ProtT5nv#

Model Overview#

ProtT5nv is a model that has been trained on protein sequences. Its encoder output can be used for predictive models, while sequence translation tasks can utilize the entire encoder-decoder architecture.

Intended Use#

For each protein sequence, the model can produce an embedding from the encoder that is suitable for representation learning. For sequence translation tasks, both the encoder and decoder are utilized.

Model Architecture#

ProtT5nv was developed using the BioNeMo framework starting from a model pre-trained on NLP data. The model uses an architecture called T5 and is based on the original ProtT5 model [Elnaggar et al., 2020, Raffel et al., 2019]. The model has 12 layers, 12 attention heads, a hidden space dimension of 768, and contains 192M parameters. The maximum sequence length supported by ProtT5 is 512 tokens. Pre-norm layer normalization and GELU activation are used throughout.

Limitations#

ProtT5nv has a maximum sequence length of 512 for both the encoder and the decoder. Proteins whose amino acid sequence is longer than this are truncated at 512 amino acids.

Training#

Dataset and Processing#

UniRef50 (release 05/2022) was used for training [UniProt Consortium, 2021]. The reference sequence for each cluster was selected, with sequences longer than the maximum sequence length of 512 removed, resulting in approximately 46M protein sequences. The sequences were randomly split with 4.35K sequences in validation, 875K sequences in test, and the remaining in train. Data masking was performed as described previously [Raffel et al., 2019].

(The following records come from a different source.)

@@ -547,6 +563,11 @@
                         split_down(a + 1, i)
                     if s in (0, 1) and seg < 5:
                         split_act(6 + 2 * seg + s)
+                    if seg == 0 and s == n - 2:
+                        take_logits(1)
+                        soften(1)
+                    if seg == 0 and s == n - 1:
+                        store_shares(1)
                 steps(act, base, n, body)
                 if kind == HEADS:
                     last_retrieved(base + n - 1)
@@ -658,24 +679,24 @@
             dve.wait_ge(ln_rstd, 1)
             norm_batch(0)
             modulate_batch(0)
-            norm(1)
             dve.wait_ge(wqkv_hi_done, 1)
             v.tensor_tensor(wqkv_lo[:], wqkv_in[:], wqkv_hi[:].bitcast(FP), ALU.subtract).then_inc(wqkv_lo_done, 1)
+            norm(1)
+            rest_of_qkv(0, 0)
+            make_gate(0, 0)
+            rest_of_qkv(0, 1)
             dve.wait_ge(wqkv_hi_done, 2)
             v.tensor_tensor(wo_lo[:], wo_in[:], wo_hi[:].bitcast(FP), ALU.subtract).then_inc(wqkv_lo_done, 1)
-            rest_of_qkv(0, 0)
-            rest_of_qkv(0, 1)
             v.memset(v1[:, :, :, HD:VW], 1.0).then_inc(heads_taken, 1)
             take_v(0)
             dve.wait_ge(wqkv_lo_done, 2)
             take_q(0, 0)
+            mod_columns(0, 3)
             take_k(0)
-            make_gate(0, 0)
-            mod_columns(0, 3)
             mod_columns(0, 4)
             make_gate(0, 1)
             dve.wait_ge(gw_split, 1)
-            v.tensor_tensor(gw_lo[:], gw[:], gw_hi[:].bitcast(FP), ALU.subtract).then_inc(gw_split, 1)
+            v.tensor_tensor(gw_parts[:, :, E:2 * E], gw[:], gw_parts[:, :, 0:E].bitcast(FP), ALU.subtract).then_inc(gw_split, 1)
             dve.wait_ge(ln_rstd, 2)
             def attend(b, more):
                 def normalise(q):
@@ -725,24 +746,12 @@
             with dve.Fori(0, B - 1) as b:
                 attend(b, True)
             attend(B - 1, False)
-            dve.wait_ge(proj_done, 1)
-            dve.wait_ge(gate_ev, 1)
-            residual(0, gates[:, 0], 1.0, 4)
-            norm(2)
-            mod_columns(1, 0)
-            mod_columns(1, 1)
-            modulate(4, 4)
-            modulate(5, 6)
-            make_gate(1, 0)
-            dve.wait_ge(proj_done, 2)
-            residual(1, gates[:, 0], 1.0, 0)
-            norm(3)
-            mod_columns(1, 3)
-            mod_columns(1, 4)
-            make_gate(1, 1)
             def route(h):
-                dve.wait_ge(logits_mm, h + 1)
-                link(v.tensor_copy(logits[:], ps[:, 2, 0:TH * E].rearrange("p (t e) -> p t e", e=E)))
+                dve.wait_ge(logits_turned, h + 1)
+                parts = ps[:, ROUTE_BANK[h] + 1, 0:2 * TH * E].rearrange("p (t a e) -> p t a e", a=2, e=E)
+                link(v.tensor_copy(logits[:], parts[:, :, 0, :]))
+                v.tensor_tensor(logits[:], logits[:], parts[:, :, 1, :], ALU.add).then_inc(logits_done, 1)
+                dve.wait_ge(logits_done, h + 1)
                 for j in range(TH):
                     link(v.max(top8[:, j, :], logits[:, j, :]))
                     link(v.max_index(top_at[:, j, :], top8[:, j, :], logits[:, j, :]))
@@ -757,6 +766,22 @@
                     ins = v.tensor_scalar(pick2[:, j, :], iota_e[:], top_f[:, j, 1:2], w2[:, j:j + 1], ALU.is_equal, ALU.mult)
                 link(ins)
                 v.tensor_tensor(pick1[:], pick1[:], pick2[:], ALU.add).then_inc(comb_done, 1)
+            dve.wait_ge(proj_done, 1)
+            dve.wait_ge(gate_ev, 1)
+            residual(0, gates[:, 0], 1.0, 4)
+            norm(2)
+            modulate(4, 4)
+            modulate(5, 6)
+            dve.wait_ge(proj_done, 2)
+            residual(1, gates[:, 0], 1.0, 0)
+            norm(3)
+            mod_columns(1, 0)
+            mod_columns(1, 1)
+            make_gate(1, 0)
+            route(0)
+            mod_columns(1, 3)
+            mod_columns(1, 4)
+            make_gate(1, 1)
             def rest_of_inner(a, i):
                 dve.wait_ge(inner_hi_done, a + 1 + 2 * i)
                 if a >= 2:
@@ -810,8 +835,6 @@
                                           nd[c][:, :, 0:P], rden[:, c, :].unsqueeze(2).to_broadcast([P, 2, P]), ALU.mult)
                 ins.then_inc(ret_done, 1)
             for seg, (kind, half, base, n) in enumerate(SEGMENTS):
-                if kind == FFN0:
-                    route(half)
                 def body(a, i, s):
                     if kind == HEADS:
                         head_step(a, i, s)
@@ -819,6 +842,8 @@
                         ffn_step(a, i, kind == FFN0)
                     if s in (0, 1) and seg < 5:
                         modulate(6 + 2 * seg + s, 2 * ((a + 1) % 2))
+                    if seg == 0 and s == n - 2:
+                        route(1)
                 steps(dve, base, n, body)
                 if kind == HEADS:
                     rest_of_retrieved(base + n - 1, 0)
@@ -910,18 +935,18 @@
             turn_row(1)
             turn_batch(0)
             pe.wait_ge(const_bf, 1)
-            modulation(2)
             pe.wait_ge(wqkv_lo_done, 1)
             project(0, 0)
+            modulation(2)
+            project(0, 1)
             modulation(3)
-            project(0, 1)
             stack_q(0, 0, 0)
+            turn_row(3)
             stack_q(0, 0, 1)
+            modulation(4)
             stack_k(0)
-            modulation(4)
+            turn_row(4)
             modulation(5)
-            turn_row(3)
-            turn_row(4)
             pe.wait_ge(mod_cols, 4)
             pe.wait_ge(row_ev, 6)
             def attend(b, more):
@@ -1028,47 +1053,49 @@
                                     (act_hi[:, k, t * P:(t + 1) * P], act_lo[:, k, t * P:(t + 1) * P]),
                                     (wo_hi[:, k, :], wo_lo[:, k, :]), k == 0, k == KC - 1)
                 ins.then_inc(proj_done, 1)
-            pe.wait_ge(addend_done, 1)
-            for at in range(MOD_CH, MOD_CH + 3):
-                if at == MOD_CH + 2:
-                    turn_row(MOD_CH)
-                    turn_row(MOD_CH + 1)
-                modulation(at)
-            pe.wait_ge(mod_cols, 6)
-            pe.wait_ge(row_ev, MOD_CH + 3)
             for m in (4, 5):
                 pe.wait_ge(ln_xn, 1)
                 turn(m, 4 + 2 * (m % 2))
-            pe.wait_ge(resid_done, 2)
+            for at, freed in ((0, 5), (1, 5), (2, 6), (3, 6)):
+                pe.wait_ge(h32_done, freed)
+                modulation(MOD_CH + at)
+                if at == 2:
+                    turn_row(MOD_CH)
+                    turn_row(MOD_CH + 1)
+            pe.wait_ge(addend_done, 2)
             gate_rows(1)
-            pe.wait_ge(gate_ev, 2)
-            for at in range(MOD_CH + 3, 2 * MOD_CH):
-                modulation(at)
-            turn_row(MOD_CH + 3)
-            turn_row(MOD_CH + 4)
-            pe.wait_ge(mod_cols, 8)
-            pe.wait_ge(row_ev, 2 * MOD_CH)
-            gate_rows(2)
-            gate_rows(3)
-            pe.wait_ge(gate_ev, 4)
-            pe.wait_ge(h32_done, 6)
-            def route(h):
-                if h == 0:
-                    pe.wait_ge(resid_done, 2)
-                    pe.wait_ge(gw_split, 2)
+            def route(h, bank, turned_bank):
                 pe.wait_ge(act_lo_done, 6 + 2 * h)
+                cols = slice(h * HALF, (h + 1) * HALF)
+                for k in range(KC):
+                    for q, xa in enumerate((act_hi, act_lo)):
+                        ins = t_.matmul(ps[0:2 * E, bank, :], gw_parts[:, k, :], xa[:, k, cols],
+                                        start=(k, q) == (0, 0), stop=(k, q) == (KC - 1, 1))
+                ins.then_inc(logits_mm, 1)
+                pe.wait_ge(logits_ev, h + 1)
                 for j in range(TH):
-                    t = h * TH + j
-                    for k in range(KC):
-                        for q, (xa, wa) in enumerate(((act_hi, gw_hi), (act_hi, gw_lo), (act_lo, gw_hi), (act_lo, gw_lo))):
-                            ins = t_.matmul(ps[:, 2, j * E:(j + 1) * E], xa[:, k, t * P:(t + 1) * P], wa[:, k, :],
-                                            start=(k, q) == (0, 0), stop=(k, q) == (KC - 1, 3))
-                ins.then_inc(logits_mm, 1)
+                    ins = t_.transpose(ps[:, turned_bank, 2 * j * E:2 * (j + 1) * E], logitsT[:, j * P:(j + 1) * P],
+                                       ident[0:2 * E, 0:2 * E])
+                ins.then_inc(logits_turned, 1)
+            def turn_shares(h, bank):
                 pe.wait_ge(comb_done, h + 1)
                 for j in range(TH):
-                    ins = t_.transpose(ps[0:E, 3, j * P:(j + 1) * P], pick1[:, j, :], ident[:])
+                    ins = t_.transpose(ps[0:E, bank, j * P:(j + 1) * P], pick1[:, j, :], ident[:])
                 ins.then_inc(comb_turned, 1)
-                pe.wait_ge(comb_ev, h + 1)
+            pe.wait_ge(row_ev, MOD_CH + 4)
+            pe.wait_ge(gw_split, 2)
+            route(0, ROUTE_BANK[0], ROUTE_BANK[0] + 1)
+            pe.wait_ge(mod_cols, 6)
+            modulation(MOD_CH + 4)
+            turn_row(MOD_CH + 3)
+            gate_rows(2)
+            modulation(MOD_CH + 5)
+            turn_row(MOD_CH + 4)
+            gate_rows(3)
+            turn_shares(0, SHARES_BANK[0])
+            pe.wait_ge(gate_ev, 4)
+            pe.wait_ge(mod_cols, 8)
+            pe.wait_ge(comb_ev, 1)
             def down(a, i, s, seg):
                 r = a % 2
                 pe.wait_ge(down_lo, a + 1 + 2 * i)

Infrastructure and Configuration#

Using the T5 model trained on NLP data, the model was then further pre-trained with protein sequences using data parallelism on 224 V100 GPUs for 58 epochs (approximately 970189 iterations) using a micro batch size of 12 molecules per GPU. The total training time was approximately 120 wall-clock hours. Inverse square root annealing was used, with a minimum learning rate of 0.0 and ~10000 warmup steps. Fused Adam optimization was used with parameters β1=0.9 β2=0.999 and weight decay=0.01. Categorical cross-entropy loss was used to train the model. Dropout was set to 0.1 during training.

Suggested Reading#

Learn more about ProtT5 here.

License#

ProtT5nv is provided under the Apache License.